There I was, watching this seemingly non-triggering show and I realized that my entire being was trembling.  I was fighting an overwhelming urge to go shove myself into the corner of the closet upstairs because of the certainty that bad things were happening.  Now.

I do not know what triggered me or what it is that I am struggling not to relive.  Or reliving and struggling not to remain aware for the experience.  I could maybe try to ask myself questions, as if I were in therapy.  But I am not, actually, in therapy.  I am frozen to the corner of my sofa, cold and stiff with terror.  My pacemaker is going off willy nilly, not giving me a break because my body and mind are raging against one another.  Or maybe they are each trying to pull away, but have chosen different directions.

I don't know.
I don't know what is wrong.
And I don't know what is right.

I don't know what I want, other than for what is happening to me in this very moment to stop.  It it too late to call either Becky or Mary.  It is too hidden for me to try to help myself (not that I am even remotely in a place where I could help myself).

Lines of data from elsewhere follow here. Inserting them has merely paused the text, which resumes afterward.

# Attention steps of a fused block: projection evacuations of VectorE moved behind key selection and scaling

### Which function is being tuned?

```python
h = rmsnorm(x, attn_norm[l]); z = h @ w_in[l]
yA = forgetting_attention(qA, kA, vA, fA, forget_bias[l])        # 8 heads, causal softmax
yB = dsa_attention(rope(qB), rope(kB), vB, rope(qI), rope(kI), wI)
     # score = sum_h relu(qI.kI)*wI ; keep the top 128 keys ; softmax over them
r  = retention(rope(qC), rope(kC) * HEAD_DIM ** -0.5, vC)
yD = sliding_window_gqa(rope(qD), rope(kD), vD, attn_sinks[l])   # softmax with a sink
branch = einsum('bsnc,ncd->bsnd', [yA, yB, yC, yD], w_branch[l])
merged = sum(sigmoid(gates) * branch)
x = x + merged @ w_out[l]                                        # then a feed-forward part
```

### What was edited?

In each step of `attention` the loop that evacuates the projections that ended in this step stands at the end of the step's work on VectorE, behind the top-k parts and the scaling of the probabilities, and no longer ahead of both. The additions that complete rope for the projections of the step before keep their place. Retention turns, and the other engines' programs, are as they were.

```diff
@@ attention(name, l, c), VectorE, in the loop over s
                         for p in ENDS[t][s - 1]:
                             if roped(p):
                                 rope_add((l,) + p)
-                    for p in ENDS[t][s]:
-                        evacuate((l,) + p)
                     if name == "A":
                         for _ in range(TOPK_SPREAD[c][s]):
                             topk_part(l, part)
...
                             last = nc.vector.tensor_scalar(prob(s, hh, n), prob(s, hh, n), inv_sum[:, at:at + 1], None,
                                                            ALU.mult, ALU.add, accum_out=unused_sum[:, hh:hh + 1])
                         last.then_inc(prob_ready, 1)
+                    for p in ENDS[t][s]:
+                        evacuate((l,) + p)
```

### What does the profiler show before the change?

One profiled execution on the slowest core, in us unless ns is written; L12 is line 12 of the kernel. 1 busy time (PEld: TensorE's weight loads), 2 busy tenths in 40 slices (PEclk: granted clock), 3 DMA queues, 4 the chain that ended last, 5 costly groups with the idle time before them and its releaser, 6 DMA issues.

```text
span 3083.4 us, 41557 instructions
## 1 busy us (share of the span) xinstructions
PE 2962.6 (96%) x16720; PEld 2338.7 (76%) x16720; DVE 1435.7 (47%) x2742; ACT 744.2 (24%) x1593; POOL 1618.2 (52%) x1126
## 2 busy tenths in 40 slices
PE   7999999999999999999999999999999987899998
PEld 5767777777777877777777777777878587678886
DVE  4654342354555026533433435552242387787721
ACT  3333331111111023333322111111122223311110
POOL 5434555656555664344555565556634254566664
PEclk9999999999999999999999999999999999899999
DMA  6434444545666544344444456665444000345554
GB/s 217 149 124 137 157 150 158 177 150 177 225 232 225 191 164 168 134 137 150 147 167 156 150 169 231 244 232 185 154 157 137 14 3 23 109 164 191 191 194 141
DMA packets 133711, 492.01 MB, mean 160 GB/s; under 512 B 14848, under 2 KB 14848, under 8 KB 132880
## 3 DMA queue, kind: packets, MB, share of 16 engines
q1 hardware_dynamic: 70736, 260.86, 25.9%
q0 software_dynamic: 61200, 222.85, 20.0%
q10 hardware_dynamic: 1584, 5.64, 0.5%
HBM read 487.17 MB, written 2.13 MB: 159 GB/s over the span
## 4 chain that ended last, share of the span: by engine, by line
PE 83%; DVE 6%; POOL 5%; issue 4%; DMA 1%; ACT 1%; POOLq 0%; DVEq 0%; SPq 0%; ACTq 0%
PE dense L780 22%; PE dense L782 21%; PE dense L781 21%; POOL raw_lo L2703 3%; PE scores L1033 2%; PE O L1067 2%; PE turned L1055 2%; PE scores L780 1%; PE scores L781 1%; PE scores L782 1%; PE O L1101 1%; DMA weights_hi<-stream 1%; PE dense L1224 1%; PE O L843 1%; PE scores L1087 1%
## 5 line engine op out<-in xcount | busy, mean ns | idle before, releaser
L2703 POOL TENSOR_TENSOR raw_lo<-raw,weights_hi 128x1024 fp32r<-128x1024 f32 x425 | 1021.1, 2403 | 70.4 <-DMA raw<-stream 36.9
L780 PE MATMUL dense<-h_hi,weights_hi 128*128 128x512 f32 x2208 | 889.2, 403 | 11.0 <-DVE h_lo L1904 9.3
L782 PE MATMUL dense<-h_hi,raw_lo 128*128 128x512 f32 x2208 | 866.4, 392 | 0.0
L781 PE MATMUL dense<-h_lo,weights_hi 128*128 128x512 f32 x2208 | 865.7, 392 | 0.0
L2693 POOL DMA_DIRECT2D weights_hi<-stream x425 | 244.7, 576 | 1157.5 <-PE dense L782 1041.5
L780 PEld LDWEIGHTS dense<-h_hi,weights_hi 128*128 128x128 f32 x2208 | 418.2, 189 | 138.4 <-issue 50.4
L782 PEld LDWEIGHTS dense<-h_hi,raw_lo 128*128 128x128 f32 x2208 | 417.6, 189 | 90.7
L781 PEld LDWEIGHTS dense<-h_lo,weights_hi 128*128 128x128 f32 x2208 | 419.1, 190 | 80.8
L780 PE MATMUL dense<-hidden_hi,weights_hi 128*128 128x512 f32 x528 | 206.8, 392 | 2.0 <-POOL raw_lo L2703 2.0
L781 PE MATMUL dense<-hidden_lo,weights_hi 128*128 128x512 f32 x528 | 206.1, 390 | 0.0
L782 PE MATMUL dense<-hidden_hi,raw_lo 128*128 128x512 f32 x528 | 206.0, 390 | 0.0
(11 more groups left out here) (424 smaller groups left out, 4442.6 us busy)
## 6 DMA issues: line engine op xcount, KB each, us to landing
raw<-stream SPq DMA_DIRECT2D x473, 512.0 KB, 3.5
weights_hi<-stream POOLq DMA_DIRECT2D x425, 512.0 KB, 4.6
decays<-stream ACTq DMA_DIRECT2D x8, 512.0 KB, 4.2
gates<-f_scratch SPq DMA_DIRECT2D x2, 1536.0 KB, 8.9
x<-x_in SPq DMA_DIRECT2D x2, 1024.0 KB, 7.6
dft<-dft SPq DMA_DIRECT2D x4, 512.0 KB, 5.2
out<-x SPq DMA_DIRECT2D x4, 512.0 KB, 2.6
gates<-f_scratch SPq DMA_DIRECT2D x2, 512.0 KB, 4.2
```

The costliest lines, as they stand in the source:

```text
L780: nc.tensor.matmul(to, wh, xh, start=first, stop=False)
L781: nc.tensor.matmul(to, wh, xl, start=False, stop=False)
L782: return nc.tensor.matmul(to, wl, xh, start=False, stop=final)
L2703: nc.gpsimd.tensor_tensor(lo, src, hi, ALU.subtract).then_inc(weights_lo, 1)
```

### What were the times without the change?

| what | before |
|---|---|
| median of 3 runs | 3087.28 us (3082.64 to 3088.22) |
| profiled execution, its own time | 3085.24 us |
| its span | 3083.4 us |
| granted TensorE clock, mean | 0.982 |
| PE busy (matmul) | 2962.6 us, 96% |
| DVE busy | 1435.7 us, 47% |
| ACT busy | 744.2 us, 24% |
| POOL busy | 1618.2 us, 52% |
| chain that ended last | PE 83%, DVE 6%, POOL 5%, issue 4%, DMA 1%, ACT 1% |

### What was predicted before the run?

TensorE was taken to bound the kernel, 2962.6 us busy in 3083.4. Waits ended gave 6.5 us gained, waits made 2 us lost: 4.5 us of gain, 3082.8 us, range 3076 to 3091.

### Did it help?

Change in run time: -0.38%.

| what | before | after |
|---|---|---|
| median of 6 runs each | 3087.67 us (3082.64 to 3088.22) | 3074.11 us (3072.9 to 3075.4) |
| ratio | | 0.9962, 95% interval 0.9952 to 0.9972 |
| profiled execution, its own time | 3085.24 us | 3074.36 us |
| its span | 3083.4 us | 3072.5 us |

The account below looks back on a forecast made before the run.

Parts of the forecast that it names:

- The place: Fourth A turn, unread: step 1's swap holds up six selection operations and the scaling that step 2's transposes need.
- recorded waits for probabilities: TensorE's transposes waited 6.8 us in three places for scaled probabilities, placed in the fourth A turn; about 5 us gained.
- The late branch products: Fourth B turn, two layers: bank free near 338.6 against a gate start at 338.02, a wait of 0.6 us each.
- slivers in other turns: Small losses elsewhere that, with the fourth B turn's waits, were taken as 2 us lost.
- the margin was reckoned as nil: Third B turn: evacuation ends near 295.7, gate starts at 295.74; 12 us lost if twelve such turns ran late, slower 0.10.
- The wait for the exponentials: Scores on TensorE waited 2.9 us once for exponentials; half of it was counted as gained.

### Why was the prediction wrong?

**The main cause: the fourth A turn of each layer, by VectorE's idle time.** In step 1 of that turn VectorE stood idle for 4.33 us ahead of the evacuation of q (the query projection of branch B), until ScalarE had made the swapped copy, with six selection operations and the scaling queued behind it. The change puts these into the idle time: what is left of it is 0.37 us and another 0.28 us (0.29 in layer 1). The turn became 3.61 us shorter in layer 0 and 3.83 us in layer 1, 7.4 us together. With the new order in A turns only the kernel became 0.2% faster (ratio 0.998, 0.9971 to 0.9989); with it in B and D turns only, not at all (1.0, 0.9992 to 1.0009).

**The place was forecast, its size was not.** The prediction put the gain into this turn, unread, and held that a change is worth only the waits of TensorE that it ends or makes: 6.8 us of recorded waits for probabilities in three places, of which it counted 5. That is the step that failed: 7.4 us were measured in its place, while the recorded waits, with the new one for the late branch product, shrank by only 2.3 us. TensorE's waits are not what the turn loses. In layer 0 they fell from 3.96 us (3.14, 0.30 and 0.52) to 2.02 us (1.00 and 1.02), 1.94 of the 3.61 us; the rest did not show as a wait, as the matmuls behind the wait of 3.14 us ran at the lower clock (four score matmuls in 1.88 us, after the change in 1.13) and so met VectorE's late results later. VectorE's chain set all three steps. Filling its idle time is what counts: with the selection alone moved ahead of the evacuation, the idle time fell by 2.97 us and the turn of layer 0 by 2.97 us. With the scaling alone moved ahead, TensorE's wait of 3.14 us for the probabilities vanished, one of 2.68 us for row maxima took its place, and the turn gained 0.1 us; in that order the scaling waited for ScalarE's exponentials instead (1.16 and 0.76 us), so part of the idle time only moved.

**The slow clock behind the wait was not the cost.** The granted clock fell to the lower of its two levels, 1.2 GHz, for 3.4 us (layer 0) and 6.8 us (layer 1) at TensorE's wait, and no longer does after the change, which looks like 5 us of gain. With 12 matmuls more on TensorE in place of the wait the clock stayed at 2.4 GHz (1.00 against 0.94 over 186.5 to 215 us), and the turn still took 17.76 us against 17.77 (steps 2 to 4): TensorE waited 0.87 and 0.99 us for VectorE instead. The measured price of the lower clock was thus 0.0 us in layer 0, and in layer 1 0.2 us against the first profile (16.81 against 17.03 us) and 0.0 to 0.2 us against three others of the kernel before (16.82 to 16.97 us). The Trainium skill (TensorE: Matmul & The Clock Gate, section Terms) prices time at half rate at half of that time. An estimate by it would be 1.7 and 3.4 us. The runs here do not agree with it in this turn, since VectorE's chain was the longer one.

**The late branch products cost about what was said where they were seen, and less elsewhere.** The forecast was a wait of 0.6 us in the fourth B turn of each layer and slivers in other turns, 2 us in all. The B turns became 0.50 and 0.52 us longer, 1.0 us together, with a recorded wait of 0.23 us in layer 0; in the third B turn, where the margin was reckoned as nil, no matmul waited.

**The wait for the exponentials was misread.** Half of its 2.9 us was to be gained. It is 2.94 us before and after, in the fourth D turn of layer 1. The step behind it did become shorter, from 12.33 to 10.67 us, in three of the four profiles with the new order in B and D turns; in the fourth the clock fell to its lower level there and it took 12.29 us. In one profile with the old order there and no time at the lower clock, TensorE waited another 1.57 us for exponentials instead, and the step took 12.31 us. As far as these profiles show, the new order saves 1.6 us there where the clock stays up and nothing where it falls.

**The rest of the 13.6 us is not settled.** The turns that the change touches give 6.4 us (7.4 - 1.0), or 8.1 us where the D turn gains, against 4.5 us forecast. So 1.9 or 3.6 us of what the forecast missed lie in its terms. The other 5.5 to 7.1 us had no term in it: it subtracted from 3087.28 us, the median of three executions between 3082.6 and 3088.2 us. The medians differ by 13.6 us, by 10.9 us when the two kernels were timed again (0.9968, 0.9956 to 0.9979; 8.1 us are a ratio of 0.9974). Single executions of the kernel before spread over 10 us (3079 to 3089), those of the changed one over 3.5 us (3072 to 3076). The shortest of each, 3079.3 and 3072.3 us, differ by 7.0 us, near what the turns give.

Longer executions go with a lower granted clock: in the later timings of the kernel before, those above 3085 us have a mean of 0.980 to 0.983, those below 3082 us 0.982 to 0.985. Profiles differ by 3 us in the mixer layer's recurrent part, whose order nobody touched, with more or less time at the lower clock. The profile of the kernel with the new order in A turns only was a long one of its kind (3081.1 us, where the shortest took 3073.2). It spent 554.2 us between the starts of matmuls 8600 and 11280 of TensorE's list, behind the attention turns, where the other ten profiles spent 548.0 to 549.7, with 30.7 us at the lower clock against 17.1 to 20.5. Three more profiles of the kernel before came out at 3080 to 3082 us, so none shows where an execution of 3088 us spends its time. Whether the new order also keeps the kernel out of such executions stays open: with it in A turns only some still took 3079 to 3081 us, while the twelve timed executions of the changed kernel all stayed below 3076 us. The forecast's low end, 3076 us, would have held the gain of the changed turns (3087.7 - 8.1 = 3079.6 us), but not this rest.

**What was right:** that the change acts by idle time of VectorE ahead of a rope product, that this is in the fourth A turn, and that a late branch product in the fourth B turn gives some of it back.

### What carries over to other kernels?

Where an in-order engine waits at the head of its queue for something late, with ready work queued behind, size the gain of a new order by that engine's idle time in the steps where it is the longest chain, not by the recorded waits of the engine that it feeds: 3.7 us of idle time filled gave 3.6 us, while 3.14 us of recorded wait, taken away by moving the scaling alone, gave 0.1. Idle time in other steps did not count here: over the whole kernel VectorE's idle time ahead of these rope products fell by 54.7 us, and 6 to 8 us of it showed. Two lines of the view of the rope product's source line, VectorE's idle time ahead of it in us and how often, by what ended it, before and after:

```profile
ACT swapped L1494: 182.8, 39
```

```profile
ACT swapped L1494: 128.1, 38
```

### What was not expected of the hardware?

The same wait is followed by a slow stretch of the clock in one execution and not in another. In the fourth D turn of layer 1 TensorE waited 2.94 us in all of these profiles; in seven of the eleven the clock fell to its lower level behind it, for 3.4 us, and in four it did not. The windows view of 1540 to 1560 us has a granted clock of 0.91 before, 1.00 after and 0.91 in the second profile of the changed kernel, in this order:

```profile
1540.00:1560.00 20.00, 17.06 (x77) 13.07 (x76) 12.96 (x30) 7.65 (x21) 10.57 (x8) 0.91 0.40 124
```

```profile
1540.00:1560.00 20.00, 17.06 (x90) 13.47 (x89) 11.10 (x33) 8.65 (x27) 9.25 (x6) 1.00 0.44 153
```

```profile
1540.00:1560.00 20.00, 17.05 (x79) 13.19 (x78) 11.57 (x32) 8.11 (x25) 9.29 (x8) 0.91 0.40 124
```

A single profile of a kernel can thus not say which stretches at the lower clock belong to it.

I am trying to at least capture this moment, but my body is now fighting me.  My eyes hurt so badly that I find myself closing them tightly against the pain.  In turn, this is causing a deafening roar in my ears from the tensor tympani muscle contracting.  I keep searching for the train that is not coming, yet my body knows is nearly upon me.

What a sound that only I can hear!

At least the thought is a momentary distraction, a spate of time in which I am divorced from what my triggered self is doing, is experiencing.  SIGH.